2. Transfer of property:
‘Property’ here means ‘ownership’. Transfer of property in the goods is another essential of a contract of sale of goods. A mere transfer of possession of the goods cannot be termed as sale. To constitute a contract of sale the seller must either transfer or agree to transfer the property in the goods to the buyer.
3. Goods:
The subject-matter of the contract of sale must be ‘goods’. According to Section 2(7), “goods means every kind of movable property other than actionable claims and money; and includes stock and shares, growing crops, grass, and things attached to or forming part of the land which are agreed to be severed before sale or under the contract of sale.”
Thus every kind of movable property except actionable claim and money is regarded as ‘goods’. Goodwill, trademarks, copyrights, patents right, water, gas, electricity, decree of a court of law, are all regarded as goods. Shares and stock are also included in goods.
‘Actionable claims’ means claims which can be enforced by a legal action or a suit, e.g., a book debt (i.e., a debt evidenced by an entry by the creditor in his Account Book or Bahi). A book debt is not goods because it can only be assigned as per the Transfer of Property Act but cannot be sold.
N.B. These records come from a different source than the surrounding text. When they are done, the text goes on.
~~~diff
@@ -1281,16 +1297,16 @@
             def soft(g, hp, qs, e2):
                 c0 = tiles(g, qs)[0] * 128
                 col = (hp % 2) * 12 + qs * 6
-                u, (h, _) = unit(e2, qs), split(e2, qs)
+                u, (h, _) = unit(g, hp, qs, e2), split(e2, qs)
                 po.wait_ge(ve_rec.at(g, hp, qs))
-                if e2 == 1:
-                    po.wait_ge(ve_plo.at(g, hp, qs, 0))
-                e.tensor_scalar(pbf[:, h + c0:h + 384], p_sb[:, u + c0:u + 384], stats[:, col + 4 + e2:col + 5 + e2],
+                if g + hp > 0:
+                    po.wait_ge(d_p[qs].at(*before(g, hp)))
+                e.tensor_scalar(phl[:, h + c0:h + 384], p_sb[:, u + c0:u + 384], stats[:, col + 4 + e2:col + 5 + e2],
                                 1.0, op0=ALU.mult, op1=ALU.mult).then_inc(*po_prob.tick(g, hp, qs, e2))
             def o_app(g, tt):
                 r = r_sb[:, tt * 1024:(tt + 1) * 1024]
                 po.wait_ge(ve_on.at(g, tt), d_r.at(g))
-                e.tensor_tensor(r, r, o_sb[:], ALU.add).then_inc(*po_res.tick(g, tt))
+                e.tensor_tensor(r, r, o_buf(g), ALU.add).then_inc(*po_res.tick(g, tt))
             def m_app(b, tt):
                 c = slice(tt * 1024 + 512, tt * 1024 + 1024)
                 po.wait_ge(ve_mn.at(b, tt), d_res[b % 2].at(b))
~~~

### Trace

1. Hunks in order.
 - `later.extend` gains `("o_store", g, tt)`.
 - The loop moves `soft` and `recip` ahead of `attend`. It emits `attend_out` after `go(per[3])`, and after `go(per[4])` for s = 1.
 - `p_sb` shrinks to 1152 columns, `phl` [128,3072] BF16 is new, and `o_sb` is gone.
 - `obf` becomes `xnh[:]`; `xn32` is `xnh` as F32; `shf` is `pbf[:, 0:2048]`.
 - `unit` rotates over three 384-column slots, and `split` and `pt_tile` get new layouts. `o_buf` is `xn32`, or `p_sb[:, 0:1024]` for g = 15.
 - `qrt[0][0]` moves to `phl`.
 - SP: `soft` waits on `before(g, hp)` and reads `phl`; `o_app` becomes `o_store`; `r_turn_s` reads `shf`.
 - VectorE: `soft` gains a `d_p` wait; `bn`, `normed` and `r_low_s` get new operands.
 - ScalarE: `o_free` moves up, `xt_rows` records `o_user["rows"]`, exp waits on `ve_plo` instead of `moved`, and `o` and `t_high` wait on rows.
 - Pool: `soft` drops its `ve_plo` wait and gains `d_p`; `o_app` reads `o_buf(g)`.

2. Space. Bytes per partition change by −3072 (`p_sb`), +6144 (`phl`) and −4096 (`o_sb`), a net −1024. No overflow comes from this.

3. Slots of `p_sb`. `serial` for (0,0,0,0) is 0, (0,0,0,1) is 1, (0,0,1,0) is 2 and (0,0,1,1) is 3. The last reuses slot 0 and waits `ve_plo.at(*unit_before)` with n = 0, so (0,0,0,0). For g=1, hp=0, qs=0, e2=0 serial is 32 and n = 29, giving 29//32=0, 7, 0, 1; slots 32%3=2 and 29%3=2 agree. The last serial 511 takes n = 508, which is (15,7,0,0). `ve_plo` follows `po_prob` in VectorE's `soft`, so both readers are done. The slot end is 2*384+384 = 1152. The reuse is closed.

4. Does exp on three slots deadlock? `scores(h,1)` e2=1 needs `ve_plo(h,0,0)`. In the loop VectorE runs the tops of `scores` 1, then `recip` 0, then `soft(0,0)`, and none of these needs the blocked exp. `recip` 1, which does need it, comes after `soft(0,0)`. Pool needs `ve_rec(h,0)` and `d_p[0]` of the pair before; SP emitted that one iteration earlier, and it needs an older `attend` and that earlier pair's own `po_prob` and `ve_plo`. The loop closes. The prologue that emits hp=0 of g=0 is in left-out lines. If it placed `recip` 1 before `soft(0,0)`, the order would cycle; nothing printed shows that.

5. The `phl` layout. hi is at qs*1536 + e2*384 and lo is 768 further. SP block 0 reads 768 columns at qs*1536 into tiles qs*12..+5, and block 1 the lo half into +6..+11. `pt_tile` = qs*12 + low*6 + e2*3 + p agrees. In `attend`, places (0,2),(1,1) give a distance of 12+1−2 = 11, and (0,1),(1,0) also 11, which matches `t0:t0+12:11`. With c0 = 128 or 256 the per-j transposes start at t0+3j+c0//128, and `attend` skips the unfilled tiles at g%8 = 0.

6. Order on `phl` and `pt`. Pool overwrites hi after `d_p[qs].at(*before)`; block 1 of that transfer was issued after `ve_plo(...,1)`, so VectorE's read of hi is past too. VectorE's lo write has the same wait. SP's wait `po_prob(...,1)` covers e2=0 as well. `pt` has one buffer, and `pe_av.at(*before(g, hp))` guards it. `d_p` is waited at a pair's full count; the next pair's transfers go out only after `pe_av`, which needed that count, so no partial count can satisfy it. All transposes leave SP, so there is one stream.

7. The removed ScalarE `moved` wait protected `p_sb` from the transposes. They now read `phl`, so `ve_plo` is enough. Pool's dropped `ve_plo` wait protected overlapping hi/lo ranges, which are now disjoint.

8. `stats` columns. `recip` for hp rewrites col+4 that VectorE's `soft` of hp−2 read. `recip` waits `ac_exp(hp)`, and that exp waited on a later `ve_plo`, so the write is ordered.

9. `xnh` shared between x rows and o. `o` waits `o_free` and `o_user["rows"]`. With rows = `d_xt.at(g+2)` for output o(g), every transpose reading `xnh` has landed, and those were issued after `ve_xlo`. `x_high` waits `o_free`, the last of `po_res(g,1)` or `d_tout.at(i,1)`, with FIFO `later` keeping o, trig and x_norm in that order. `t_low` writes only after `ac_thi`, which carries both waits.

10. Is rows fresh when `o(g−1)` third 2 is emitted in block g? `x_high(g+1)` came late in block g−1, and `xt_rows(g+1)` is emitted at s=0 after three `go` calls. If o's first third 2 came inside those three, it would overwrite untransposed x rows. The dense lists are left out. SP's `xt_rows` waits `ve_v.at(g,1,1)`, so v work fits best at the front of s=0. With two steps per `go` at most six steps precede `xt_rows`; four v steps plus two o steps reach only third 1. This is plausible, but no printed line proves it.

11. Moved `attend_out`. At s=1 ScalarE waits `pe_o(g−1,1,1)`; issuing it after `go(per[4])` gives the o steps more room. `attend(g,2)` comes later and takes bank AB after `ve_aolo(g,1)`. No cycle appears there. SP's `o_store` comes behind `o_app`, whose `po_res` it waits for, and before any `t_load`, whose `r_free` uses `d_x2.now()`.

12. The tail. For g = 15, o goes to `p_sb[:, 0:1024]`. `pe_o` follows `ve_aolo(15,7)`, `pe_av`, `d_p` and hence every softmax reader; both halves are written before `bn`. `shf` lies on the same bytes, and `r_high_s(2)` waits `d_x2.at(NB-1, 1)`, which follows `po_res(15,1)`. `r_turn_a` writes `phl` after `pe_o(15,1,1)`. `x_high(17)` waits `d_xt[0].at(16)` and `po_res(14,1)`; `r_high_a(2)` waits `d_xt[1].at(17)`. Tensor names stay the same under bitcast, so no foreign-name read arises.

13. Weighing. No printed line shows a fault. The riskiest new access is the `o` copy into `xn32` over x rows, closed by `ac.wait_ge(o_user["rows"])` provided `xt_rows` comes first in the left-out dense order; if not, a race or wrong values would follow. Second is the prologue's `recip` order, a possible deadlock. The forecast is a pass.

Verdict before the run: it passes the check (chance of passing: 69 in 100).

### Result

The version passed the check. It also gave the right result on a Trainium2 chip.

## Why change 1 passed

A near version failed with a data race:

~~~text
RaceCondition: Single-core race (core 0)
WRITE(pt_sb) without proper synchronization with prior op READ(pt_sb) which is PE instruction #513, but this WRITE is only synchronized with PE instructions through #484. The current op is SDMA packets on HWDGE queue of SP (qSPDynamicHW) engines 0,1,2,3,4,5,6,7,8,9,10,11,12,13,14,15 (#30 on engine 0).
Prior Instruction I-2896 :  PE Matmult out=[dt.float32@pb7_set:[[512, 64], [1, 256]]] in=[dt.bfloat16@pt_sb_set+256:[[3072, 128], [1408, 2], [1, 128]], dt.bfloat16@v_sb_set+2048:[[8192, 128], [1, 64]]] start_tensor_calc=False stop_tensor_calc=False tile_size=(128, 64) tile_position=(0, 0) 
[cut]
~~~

‘Money’ means current money:
It is not regarded goods because it is the medium of exchange through which goods can be bought. Old and rare coins, however, may be treated as goods and sold as such.
It may be mentioned that sale of immovable property is governed by the Transfer of Property Act, 1882.
4. Price:
The consideration for a contract of sale must be money consideration called the ‘price.’ If goods are sold or exchanged for other goods, the transaction is barter, governed by the Transfer of Property Act and not a sale of goods under this Act. But if goods are sold partly for goods and partly for money, the contract is one of sale (Aldridge vs Johnson).
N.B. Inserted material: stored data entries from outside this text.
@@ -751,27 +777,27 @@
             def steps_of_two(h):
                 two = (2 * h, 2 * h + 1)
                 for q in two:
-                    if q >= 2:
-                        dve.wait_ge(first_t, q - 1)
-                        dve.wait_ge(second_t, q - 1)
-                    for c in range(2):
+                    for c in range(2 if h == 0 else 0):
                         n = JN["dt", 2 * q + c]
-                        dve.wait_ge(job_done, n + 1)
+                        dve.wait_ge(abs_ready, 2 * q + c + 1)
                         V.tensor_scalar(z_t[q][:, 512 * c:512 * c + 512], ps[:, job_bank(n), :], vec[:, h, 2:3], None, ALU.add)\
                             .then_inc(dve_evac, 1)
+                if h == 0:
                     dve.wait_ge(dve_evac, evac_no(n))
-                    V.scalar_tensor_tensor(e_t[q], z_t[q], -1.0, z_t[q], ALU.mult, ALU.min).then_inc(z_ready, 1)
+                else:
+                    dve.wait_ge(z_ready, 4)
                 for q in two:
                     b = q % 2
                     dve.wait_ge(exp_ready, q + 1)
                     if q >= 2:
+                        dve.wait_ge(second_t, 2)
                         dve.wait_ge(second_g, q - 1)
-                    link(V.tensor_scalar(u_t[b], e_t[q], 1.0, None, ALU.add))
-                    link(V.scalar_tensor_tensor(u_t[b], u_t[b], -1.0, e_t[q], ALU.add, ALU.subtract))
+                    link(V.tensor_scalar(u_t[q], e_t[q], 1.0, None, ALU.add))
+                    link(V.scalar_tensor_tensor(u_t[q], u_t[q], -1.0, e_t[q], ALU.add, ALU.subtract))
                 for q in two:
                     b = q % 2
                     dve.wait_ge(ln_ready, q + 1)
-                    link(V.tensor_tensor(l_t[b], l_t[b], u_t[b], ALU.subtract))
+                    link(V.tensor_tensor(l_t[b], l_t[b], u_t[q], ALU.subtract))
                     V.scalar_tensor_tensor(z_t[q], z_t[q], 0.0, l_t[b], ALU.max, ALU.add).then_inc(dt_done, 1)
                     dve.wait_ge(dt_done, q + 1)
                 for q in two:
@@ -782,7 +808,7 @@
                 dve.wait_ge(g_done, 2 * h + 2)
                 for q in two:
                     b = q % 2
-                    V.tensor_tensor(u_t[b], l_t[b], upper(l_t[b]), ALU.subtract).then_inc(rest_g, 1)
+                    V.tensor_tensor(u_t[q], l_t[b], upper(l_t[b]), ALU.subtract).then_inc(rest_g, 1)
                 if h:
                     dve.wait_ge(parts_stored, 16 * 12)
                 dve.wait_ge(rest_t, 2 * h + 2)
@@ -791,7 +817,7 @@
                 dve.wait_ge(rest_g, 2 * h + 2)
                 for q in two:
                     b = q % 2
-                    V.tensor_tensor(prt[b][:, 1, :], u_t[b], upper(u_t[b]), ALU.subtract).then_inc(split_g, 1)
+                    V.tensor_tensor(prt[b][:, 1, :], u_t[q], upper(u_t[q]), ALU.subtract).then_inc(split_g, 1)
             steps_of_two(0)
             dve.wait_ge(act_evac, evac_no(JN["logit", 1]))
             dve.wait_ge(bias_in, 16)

5. Includes both a ‘sale’ and ‘an agreement to sell:
The term ‘contract of sale’ is a generic term and includes both a ‘sale’ and an ‘agreement to sell’ [as is clear from the definition of the term as per Section 4(1) given earlier)].
Sale. Where under a contract of sale the property in the goods is immediately transferred at the time of making the contract from the seller to the buyer, the contract is called a ‘sale’ [Sec. 4(3)]. It refers to an ‘absolute sale’, e.g., an outright sale on a counter in a shop.
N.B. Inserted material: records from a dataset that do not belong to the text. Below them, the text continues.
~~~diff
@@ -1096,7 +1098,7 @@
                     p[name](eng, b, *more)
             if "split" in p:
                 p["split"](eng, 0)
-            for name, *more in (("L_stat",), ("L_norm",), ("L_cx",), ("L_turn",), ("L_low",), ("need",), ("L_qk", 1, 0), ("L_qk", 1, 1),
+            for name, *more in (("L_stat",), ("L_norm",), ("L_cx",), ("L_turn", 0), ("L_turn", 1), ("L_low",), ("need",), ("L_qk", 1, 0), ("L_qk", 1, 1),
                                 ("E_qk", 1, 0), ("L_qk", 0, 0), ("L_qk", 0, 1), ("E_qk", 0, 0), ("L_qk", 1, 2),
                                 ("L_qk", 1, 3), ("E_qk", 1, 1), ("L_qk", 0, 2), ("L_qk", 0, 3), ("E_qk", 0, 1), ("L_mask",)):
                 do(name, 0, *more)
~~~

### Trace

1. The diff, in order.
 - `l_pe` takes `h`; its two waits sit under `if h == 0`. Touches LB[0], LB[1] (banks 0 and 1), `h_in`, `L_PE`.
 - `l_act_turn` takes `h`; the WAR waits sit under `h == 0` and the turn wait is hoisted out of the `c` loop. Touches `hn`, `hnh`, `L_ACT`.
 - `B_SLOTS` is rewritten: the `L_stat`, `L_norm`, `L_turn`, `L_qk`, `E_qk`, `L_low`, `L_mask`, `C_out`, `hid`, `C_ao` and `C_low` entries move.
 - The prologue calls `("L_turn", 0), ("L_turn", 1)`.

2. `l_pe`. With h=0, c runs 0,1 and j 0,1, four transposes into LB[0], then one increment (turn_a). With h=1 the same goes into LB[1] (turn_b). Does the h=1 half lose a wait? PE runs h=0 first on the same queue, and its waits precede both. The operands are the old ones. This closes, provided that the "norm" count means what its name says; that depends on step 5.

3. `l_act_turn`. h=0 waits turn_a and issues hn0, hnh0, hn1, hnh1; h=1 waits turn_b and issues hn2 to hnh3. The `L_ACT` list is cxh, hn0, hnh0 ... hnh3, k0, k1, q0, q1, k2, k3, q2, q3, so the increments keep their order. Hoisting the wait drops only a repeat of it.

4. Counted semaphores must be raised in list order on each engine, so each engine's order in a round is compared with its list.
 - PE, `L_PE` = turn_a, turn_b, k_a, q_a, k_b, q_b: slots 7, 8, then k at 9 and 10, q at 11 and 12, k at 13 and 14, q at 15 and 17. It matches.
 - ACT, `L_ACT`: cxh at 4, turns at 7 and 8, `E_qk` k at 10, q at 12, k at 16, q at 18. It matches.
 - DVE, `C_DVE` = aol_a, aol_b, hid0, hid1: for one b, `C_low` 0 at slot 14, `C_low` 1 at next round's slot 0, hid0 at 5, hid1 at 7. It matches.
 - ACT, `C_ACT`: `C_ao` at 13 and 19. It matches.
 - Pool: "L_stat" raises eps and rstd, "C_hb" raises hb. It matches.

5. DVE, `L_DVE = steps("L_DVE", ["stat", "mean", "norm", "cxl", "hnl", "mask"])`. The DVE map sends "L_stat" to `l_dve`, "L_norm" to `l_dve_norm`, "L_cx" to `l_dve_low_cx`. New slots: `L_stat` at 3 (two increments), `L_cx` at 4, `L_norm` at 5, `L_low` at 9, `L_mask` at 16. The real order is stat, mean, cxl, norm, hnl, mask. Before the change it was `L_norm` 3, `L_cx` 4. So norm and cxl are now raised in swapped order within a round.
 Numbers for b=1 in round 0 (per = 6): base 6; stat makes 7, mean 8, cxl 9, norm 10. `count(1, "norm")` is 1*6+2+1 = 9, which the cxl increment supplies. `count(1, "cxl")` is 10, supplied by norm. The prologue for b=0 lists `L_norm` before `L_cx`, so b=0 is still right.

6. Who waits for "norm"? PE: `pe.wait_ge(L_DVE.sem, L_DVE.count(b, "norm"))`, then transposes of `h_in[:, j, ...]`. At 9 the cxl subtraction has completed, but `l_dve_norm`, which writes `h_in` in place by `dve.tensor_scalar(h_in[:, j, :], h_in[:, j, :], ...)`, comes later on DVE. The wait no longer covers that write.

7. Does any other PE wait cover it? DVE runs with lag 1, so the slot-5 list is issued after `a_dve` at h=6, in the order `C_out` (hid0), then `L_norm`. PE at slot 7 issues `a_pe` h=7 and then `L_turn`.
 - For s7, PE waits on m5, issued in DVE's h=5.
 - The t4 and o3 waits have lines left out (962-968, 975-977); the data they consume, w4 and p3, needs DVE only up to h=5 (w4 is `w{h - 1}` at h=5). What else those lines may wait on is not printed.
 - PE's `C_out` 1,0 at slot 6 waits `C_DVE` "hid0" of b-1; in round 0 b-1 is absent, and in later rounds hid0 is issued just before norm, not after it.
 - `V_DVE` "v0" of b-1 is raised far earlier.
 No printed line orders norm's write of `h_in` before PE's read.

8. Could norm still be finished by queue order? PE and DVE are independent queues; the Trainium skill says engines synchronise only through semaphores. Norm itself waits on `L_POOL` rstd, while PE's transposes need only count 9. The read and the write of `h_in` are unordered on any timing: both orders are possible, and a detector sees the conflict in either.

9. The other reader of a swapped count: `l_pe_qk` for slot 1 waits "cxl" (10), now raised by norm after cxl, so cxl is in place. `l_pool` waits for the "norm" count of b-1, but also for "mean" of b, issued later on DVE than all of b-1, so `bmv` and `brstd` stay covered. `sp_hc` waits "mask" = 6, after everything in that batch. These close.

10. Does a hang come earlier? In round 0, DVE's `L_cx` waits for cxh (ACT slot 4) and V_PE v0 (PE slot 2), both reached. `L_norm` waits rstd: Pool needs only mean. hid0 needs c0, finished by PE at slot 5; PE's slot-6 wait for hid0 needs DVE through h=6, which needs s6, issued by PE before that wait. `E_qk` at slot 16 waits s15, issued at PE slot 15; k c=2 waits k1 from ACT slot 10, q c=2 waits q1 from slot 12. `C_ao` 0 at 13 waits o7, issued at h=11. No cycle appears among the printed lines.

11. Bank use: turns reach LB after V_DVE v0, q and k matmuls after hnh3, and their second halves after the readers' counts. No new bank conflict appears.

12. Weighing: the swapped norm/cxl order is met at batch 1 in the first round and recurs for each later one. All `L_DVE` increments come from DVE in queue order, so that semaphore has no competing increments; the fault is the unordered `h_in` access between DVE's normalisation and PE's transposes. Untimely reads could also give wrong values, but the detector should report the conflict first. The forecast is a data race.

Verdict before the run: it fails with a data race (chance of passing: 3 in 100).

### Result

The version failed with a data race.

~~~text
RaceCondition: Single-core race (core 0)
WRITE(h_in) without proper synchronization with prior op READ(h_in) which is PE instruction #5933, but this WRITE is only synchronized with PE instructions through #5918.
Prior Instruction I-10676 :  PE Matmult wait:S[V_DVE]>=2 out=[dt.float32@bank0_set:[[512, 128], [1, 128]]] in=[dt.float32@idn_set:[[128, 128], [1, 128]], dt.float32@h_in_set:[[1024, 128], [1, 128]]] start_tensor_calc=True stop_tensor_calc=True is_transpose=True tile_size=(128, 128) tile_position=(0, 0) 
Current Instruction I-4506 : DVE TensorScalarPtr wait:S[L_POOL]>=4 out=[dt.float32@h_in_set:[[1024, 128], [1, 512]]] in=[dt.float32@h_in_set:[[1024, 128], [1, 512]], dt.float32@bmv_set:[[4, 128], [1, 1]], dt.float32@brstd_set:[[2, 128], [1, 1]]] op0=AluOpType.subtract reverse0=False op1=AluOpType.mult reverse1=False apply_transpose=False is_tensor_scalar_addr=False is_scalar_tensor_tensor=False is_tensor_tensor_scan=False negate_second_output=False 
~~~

There is immediate conveyance of the ownership and mostly of the subject-matter of the sale as well (delivery may also be given in future). It is an executed contract.
An agreement to sell:
Where under a contract of sale the transfer of property in the goods is to take place at a future time or subject to some condition thereafter to be fulfilled, the contract is called ‘an agreement to sell’ [Sec. 4(3)]. It is an executory contract and refers to a conditional .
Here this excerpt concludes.